И она протянула вперед руки, улыбнулась и упала. Лицом вниз. На ее спине, на черном платье, расплывались алые, багровые, карминные разводы. Краплак красный, сурик, охра красная, кадмий красный и оранжевый. Тенирс тоже любил теплые цвета.
… … …В широкие окна особняка в Гранатном переулке сочилось тусклое молоко рассвета. На полу лежали двое: женщина, вся в крови, и мохнатый волк – потрепанная меховая игрушка. Волк выпал из рукава норковой шубки, небрежно валявшейся на диване.
Митя поднял осоловевшую тяжелую голову. Он сидел среди осколков сервизного хрусталя на полу. Он всю ночь до рассвета так и просидел на полу, согнув ноги, опершись подбородком на острые колени. Кровь Инги растеклась по паркету. Как жаль, что он уже никогда не напишет портрет самой красивой девушки Вавилона, города крепкого.
Надо бы положить труп в мешок, оттащить в багажник. Увезти подальше. Бестолковое дело. Все равно найдут.
Когда-то должен быть конец его игре. Когда-то должна игра оборваться, должно перестать везти.

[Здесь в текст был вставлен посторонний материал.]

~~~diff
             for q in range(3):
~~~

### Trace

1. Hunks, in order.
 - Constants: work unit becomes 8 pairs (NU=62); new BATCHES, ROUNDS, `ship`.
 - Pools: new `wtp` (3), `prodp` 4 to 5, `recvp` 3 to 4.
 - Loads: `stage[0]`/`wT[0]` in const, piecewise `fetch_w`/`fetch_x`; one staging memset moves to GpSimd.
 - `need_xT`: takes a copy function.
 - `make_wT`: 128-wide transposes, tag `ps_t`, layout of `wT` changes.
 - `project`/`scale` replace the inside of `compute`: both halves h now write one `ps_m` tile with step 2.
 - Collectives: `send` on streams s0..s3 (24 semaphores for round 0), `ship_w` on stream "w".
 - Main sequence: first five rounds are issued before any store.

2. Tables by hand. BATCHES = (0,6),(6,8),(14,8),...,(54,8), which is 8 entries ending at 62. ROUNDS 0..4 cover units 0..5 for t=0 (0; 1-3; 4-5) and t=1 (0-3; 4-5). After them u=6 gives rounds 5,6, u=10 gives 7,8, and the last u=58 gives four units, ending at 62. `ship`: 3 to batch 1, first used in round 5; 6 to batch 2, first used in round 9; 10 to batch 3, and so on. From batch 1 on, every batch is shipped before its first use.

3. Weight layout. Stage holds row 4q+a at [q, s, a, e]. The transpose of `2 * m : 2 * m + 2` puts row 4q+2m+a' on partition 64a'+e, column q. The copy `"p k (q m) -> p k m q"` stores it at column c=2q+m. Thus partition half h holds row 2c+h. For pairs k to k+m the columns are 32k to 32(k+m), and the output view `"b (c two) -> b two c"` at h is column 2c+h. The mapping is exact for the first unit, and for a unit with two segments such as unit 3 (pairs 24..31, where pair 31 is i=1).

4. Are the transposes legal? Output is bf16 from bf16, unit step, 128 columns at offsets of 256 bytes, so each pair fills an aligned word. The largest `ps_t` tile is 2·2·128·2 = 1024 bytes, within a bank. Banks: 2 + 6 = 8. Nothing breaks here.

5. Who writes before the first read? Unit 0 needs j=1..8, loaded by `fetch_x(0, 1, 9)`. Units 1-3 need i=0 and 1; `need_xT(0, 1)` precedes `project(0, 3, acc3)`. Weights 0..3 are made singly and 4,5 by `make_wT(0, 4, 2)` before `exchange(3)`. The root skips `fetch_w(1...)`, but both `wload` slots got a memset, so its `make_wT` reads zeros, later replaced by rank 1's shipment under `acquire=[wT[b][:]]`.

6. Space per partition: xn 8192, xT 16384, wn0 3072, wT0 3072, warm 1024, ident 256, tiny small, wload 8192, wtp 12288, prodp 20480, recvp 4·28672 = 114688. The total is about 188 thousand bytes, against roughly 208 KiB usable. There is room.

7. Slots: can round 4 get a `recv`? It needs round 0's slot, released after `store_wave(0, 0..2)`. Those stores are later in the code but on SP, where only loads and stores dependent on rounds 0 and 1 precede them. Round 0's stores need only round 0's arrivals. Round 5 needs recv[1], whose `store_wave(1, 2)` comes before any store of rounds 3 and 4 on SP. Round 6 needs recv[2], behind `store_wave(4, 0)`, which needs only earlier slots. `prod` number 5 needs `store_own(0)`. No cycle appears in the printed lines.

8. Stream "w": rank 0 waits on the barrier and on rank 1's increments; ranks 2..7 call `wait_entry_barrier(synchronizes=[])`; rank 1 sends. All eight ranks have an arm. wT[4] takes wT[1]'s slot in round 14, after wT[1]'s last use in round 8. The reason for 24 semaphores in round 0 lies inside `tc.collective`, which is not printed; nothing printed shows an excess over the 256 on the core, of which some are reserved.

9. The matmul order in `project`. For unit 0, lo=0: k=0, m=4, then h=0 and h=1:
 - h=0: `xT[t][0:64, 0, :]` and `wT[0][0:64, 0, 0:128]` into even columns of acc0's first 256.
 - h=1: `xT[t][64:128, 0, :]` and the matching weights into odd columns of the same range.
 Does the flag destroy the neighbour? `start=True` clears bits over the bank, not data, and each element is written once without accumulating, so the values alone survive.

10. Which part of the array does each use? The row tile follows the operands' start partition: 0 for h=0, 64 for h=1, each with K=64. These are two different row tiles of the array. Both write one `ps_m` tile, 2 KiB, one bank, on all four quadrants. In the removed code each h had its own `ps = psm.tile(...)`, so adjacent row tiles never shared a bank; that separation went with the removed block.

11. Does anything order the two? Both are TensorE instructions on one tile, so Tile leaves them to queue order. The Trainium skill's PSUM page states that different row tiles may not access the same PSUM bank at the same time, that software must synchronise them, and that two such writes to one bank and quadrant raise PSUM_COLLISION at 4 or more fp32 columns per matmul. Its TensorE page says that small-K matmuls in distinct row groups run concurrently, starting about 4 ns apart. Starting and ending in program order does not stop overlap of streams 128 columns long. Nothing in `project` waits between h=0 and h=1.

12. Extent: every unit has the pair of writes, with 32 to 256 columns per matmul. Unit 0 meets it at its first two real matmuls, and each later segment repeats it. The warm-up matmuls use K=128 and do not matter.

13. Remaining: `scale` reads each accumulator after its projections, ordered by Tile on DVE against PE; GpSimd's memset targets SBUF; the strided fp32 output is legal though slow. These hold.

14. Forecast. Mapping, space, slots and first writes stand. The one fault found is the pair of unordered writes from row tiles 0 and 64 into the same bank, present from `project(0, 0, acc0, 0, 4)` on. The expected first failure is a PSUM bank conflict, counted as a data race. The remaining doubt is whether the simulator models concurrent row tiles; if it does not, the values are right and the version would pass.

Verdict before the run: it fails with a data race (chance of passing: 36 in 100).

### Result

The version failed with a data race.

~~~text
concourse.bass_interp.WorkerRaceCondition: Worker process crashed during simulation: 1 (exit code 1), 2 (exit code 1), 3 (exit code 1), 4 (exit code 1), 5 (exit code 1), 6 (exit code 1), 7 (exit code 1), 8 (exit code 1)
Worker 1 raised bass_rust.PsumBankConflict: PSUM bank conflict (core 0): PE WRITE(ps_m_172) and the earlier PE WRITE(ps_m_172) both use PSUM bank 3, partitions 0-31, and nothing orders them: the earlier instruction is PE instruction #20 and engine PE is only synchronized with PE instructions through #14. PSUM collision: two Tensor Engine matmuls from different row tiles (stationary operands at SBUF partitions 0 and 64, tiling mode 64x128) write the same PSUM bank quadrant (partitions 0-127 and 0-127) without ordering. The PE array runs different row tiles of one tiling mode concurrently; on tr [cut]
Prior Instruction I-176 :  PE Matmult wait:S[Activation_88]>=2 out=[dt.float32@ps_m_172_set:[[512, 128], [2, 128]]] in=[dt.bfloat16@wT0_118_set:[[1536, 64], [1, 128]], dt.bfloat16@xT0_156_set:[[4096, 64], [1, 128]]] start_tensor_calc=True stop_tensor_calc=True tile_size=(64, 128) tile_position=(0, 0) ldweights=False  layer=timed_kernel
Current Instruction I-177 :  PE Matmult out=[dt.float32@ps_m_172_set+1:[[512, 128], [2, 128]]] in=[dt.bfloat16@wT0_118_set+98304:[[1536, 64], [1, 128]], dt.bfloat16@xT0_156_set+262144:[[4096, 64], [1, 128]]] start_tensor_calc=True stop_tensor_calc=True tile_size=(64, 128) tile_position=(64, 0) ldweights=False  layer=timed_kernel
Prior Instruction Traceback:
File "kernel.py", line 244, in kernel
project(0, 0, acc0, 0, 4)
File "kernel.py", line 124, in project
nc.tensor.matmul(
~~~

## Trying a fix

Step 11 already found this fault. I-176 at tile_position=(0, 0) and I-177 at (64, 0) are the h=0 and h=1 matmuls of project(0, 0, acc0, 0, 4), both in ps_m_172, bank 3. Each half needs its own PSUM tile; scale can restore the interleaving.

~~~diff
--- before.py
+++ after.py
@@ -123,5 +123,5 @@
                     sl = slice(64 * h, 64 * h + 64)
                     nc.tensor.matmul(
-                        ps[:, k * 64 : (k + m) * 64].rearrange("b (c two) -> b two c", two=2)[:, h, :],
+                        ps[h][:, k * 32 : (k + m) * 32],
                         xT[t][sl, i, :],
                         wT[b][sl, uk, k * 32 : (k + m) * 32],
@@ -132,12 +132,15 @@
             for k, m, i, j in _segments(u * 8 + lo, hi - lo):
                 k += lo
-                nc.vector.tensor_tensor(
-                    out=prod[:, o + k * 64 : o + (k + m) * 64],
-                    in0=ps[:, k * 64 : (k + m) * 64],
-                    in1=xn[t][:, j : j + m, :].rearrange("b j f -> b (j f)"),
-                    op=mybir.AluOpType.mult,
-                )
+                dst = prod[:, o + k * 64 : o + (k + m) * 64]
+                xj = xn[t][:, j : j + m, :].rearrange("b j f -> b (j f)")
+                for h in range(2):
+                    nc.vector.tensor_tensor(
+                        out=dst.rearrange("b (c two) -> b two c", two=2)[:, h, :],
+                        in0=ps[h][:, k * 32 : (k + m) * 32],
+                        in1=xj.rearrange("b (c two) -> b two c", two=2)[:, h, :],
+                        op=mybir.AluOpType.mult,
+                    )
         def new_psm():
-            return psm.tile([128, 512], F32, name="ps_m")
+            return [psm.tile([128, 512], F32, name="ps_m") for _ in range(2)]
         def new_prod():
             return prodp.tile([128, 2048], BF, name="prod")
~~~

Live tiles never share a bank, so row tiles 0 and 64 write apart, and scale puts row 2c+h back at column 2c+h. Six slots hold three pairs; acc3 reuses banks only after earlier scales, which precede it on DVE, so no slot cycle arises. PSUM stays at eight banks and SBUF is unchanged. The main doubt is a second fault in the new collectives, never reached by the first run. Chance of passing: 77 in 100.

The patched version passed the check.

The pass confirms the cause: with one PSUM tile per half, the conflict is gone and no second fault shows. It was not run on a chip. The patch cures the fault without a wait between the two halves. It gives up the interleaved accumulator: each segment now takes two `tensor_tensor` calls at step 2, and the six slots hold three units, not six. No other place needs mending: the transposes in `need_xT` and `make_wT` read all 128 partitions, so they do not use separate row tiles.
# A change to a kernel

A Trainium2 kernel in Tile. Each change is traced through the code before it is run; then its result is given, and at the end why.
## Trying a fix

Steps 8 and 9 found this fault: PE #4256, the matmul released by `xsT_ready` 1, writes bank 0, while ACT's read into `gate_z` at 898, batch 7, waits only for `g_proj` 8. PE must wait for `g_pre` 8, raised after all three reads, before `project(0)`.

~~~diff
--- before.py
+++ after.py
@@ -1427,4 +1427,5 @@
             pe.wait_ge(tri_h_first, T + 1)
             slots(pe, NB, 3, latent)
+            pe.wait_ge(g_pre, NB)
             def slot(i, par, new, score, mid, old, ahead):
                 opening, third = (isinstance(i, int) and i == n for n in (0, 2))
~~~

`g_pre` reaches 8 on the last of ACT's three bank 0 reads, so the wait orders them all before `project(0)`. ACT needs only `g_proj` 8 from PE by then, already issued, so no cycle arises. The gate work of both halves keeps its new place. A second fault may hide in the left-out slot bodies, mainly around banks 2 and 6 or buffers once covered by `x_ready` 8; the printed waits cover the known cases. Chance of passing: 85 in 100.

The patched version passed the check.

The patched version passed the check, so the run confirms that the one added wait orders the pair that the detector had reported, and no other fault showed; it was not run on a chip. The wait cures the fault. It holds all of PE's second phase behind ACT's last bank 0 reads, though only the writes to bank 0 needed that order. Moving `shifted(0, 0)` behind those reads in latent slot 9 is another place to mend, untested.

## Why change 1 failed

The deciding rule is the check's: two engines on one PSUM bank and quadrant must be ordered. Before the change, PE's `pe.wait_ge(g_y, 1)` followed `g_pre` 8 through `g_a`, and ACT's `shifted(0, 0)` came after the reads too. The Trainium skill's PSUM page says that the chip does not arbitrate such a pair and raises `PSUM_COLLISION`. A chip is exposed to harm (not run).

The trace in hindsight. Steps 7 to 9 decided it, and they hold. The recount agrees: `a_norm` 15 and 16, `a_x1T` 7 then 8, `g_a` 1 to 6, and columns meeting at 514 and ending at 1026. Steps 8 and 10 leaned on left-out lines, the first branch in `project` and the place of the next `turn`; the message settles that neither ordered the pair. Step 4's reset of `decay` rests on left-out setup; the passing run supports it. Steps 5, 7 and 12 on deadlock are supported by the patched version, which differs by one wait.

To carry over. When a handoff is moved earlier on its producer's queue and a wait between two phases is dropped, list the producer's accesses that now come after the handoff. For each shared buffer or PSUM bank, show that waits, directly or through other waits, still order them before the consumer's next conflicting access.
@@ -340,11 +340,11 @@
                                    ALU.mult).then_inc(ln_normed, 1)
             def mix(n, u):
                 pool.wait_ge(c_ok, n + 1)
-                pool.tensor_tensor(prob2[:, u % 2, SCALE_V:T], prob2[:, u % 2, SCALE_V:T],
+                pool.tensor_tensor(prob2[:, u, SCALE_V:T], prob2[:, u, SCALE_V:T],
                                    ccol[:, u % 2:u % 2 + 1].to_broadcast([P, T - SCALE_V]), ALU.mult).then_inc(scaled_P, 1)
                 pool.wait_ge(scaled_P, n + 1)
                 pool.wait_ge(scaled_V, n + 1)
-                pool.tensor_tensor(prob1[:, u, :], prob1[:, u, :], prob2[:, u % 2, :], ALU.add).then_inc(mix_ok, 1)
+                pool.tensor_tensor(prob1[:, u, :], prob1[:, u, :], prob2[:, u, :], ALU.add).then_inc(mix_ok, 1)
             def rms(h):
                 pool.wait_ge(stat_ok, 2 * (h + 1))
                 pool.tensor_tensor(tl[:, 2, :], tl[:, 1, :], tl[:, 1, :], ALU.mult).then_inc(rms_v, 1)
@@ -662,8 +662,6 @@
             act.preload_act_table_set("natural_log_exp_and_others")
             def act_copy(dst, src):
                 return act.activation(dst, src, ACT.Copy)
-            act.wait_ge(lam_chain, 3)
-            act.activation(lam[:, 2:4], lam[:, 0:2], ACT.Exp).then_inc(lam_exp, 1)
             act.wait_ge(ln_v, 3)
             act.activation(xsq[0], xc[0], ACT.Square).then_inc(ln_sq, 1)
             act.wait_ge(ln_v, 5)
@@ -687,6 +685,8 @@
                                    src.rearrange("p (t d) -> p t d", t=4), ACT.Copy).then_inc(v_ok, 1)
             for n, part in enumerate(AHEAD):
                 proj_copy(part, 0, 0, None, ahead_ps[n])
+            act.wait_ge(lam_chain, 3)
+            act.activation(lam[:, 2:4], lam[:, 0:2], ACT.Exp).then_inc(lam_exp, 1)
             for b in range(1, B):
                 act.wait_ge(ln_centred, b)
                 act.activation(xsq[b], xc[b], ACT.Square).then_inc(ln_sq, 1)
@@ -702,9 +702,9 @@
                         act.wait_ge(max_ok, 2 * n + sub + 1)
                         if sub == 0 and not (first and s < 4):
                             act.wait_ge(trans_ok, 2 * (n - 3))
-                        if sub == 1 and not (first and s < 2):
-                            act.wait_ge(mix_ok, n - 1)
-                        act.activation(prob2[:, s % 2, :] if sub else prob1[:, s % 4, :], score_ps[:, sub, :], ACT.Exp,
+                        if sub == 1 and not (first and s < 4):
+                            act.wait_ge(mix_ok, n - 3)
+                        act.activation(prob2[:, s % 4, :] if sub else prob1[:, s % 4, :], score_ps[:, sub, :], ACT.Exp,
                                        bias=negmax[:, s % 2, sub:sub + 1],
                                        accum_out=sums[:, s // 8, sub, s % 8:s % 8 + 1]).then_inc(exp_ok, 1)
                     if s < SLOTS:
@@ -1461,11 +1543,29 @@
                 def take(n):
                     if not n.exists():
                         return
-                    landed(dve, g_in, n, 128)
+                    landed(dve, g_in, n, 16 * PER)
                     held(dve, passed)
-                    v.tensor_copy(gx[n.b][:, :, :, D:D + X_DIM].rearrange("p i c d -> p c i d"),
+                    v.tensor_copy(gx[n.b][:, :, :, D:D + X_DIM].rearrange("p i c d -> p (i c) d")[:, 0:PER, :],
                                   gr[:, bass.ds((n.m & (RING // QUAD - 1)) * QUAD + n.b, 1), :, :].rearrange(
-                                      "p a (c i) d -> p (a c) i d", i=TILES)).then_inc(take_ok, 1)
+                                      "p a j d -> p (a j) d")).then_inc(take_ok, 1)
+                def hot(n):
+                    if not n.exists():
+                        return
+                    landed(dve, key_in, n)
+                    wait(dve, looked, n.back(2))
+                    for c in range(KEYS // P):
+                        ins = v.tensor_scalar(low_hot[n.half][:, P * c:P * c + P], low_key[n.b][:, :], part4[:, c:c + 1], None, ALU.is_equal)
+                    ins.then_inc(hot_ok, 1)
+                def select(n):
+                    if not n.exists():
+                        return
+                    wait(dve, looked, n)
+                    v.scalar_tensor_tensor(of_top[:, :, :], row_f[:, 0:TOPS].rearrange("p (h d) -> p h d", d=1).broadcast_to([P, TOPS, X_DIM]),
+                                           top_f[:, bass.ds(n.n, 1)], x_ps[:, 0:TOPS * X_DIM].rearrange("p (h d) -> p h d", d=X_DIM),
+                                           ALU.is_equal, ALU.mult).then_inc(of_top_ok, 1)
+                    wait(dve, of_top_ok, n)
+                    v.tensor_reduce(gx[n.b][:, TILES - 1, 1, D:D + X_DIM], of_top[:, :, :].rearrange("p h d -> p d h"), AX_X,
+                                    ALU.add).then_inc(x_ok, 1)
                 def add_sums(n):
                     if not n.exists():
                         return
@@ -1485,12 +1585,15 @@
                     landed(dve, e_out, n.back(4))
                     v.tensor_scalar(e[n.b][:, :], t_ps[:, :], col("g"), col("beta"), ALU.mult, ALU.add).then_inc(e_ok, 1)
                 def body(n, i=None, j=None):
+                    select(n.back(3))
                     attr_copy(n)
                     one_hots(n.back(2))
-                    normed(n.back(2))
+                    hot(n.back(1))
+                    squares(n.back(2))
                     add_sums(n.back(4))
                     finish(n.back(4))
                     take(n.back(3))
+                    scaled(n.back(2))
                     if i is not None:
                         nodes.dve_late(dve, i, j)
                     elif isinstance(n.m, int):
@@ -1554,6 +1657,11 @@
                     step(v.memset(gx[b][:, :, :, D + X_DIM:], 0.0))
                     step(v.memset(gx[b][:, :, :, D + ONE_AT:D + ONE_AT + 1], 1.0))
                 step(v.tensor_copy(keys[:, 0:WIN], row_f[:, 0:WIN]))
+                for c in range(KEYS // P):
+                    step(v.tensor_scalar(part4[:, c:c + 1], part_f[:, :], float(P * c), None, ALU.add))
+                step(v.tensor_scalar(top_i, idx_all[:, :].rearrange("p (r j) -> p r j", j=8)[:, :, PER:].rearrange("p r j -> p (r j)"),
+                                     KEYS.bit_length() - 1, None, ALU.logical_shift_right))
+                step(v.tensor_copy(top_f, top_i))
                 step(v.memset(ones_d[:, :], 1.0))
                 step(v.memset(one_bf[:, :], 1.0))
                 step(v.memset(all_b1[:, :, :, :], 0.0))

Кому везет в игре – тому не везет в любви, старая истина.
Перевернутый ларец валялся на полу, рядом с убитой. Драгоценности тускло и грязно мерцали. Митя, кряхтя, поднялся с полу. Стекла врезались ему в ладонь. Он поглядел на окровавленную ладонь, сжал руку в кулак. Нагнулся над ларцом. Собирал драгоценности с паркета деревянными руками, клал в ларец, не глядя.
Потом пошел в кухню, принес ведро с водой, тряпку. Стал замывать пол. Отжимал красную, набрякшую кровью тряпку в ведро, видел, как серая вода становится розовой, красной. Убитая женщина так и лежала ничком на полу. Ее красные в утреннем свете волосы были причесаны на прямой пробор. Сзади на платье, на спине, горели две красных дыры.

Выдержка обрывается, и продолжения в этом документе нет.